Look below. Copy each line that has "stages" in it.
== Segment start ==
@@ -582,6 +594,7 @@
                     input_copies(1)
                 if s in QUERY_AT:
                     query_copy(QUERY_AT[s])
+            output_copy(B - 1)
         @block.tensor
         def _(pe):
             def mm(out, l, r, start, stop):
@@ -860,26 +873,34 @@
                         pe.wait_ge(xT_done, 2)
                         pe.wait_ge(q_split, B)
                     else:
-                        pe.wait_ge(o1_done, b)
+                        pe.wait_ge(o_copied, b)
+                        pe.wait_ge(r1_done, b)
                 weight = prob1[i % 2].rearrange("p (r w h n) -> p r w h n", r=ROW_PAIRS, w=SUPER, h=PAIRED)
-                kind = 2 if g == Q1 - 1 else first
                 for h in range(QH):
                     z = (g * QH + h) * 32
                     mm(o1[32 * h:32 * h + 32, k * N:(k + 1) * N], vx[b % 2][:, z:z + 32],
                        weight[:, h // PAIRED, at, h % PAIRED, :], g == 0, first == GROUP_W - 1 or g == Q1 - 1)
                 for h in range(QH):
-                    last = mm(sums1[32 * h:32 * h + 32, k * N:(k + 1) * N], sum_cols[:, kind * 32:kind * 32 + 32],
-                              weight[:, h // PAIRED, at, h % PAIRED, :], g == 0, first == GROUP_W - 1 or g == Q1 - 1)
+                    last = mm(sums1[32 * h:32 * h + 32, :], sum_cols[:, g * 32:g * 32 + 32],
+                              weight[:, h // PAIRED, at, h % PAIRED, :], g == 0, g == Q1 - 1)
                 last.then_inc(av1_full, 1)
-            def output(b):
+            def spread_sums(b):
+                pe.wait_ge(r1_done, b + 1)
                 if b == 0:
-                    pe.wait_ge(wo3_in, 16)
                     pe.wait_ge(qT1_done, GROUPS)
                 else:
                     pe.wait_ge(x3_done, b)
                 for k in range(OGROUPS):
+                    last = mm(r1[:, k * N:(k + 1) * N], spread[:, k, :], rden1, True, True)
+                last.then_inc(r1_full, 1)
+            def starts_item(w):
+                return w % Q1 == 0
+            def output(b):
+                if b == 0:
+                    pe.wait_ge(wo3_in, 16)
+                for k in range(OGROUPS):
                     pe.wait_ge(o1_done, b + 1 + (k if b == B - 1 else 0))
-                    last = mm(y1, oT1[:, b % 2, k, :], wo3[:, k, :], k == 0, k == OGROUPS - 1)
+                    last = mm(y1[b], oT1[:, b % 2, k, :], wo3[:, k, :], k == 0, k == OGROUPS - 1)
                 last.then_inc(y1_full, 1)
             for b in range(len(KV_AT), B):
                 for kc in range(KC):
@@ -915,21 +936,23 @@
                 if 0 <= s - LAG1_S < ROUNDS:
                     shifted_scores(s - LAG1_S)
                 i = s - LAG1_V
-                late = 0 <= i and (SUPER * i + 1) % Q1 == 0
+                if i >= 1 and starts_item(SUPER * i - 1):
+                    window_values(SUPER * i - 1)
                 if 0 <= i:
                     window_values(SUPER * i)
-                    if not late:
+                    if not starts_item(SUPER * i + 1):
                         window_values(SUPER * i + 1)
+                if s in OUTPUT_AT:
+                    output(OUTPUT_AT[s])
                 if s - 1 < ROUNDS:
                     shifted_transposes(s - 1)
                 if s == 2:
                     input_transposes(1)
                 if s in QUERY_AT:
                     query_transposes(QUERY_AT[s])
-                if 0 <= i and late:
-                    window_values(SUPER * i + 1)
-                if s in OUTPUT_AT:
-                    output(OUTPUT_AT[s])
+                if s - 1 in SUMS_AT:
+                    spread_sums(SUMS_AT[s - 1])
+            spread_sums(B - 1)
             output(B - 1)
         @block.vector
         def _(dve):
== Segment end ==
== Segment start ==
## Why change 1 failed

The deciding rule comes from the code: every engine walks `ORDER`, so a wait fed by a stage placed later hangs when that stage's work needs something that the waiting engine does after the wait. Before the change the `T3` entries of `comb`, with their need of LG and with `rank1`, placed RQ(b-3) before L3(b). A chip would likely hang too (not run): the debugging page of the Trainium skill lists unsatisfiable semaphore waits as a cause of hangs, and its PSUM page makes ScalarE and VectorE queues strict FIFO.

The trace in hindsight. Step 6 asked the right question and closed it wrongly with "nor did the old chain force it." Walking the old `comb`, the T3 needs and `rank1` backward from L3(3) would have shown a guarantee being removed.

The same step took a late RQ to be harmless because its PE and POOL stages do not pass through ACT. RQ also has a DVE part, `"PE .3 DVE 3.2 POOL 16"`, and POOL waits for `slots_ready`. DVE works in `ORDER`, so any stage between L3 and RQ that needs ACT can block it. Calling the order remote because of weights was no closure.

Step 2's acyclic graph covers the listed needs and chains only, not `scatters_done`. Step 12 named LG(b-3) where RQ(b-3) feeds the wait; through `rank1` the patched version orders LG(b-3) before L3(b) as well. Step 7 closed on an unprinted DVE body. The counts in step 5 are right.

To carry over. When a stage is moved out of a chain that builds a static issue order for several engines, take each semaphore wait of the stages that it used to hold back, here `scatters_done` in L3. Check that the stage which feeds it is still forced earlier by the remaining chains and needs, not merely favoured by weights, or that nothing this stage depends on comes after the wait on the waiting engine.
== Segment end ==
§ **ANSWER BELOW**:
The same step took a late RQ to be harmless because its PE and POOL stages do not pass through ACT. RQ also has a DVE part, `"PE .3 DVE 3.2 POOL 16"`, and POOL waits for `slots_ready`. DVE works in `ORDER`, so any stage between L3 and RQ that needs ACT can block it. Calling the order remote because of weights was no closure.
To carry over. When a stage is moved out of a chain that builds a static issue order for several engines, take each semaphore wait of the stages that it used to hold back, here `scatters_done` in L3. Check that the stage which feeds it is still forced earlier by the remaining chains and needs, not merely favoured by weights, or that nothing this stage depends on comes after the wait on the waiting engine.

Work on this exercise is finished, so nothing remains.